Next-generation functional ceramics show promise for accelerating carbon neutrality

A novel commentary published in Discover Materials highlights the growing significance of advanced functional ceramics with particular emphasis on glass-ceramics and high temperature superconductors that could play a substantial role in combating climate change by transforming clean energy technologies and enabling breakthroughs in next generation transportation, power transmission, energy storage and renewable energy infrastructure. It also outlines historical development, recent progress and future outlook into how these materials may contribute to global decarbonization efforts and a more sustainable energy future.

The paper focuses on two key classes of materials. Glass-ceramics are being developed for solid-state batteries and solid oxide fuel cells due to their high ionic conductivity, thermal stability, and chemical durability. In particular, sodium-ion conducting glass-ceramics could improve battery safety and energy density by replacing flammable liquid electrolytes with solid-state alternatives. High-temperature superconducting ceramics are also highlighted for their ability to transmit electricity with near-zero resistance, making them promising for efficient power grids, magnetic levitation transport systems, and next-generation wind energy applications. REBCO superconducting coated conductors, in particular, can sustain extremely high current densities at liquid nitrogen temperatures, supporting potential large-scale energy applications.
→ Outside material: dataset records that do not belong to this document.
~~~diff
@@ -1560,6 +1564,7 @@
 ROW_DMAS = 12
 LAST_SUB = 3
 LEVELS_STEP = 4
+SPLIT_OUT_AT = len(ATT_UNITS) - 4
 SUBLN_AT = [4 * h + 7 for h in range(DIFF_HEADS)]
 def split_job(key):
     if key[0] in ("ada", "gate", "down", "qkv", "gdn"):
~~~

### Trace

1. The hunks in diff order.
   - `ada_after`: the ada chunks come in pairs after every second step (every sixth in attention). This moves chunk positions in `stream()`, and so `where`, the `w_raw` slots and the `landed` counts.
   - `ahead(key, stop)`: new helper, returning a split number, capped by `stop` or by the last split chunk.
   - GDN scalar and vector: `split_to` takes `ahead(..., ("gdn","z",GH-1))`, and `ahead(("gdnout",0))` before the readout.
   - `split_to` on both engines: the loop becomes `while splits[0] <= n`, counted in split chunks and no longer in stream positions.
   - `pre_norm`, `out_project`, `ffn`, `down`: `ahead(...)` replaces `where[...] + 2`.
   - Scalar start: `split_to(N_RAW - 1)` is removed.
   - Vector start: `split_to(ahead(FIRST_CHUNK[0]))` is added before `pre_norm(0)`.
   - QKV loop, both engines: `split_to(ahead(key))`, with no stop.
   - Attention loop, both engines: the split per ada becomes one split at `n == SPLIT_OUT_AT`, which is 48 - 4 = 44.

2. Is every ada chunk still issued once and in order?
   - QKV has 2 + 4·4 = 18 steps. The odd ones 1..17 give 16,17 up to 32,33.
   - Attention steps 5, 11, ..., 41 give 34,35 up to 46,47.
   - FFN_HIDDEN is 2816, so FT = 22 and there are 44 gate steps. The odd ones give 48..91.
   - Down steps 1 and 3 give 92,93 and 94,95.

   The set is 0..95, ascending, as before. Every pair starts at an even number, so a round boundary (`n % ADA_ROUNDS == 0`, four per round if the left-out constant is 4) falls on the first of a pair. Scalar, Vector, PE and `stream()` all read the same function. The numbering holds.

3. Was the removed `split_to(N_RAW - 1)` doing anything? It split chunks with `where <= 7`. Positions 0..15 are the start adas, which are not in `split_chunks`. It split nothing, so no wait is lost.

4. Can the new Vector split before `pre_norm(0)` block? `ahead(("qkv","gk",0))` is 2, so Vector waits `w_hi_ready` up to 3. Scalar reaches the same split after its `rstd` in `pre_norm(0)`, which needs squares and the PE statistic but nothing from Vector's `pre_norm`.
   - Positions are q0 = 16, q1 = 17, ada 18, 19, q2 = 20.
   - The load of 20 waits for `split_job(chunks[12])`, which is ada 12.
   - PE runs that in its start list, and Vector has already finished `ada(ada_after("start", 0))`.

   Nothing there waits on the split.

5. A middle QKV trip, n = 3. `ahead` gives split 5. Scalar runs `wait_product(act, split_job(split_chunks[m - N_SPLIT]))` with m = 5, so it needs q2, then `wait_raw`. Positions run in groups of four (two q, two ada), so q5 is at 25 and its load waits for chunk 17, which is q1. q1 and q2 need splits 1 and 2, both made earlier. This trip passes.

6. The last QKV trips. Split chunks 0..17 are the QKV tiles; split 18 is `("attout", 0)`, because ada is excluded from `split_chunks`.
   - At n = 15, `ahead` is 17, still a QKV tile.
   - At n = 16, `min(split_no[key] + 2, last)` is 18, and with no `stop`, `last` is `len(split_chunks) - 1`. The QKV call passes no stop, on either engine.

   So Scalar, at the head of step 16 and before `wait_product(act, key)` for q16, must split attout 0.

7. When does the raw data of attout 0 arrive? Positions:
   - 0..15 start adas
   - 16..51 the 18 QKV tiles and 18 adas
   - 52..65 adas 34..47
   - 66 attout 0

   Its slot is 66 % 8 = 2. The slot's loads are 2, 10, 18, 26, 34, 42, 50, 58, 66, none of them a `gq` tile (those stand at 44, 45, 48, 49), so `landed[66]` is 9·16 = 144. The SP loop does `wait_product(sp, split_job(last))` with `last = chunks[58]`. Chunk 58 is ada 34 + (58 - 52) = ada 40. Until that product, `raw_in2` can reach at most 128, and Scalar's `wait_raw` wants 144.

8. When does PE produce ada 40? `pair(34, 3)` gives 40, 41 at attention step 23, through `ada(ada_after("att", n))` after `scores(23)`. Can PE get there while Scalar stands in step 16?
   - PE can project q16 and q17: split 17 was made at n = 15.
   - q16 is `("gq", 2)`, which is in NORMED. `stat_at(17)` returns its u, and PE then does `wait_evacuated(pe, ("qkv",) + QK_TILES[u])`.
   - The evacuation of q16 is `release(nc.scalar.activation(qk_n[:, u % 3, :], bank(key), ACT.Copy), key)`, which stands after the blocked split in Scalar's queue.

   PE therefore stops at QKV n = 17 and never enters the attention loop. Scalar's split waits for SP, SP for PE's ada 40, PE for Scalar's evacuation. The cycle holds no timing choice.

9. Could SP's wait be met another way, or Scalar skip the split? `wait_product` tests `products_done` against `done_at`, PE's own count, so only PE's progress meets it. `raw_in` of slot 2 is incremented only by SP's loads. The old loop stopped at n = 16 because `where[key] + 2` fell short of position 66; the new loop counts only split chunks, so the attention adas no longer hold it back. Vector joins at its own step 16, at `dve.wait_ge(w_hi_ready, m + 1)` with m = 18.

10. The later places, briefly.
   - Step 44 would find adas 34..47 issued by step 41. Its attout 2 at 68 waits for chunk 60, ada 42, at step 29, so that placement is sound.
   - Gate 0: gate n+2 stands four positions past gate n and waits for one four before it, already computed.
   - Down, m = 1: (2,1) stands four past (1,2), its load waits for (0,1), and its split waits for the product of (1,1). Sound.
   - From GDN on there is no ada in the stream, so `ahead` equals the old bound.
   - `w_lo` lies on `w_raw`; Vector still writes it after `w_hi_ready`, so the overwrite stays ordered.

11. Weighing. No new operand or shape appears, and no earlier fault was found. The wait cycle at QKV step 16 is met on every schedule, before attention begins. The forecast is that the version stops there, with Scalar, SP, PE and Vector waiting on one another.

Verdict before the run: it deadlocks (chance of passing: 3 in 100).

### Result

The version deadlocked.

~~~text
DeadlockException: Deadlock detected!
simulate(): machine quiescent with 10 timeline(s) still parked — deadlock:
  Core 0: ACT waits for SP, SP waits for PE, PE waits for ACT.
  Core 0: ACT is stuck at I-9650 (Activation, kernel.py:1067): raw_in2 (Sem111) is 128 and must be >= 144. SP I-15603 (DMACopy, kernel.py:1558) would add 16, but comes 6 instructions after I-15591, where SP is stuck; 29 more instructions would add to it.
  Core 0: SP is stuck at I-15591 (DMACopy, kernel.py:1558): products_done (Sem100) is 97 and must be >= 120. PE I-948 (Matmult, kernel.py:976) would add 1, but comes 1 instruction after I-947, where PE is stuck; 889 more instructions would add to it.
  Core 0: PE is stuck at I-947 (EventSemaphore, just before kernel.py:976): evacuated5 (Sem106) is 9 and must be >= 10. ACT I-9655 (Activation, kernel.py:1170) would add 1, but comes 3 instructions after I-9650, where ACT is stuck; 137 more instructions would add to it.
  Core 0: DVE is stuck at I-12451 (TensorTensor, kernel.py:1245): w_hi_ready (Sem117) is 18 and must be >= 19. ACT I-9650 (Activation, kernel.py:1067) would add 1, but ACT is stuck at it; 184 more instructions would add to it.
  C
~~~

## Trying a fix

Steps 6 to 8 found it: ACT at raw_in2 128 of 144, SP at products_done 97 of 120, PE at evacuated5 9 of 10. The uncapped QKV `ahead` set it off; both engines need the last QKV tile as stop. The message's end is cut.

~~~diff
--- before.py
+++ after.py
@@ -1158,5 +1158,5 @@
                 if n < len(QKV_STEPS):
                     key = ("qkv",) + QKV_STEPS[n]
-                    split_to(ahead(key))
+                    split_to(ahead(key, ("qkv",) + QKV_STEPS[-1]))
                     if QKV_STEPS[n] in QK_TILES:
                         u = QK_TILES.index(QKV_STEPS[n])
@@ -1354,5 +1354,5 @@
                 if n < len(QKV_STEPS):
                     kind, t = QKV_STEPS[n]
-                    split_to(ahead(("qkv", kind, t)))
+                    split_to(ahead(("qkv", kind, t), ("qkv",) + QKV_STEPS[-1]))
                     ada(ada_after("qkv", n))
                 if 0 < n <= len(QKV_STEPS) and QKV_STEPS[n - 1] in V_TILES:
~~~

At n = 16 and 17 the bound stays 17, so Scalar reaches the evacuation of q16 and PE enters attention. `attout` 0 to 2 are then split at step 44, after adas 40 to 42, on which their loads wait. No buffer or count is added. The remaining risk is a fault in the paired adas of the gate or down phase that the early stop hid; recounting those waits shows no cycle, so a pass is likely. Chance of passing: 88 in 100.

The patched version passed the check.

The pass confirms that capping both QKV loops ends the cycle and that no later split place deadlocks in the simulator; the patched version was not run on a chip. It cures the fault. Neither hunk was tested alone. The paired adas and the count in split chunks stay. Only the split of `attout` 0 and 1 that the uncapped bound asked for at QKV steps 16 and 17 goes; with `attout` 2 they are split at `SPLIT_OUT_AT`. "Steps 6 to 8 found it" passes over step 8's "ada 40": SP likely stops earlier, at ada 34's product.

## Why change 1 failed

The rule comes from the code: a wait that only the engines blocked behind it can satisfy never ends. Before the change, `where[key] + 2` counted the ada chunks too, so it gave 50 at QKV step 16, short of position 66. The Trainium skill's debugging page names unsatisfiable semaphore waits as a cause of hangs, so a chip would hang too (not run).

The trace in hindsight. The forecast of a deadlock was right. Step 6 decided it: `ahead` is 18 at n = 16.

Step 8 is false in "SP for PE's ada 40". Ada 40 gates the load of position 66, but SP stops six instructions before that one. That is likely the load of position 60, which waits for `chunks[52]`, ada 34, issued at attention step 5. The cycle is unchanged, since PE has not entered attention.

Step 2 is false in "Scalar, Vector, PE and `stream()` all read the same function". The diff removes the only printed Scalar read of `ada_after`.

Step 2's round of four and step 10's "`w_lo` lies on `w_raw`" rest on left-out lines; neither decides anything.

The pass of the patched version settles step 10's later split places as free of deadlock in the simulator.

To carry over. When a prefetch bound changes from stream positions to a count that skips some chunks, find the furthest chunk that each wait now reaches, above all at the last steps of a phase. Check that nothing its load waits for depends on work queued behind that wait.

“High temperature superconducting ceramics are emerging as critical materials for the transition to sustainable energy because of their potential applications in next generation technologies,” said Santosh Miryala. “For example, MagLev train systems could reduce friction related energy losses and transportation associated carbon emissions while enabling ultra high speed mobility.”

 “Glass-ceramics are also attracting significant attention for energy storage applications due to their high ionic conductivity values,” said Prof. Toshinori Okura. “These materials could contribute to the development of safer and more efficient solid-state battery technologies for future sustainable energy systems.”

Lastly, the authors suggest that future breakthroughs in functional ceramics may emerge through the implementation of artificial intelligence assisted materials discovery and manufacturing optimization. According to the paper, AI driven approaches could help researchers identify new material compositions, optimize crystallization processes and improve superconducting film fabrication for next generation clean energy applications.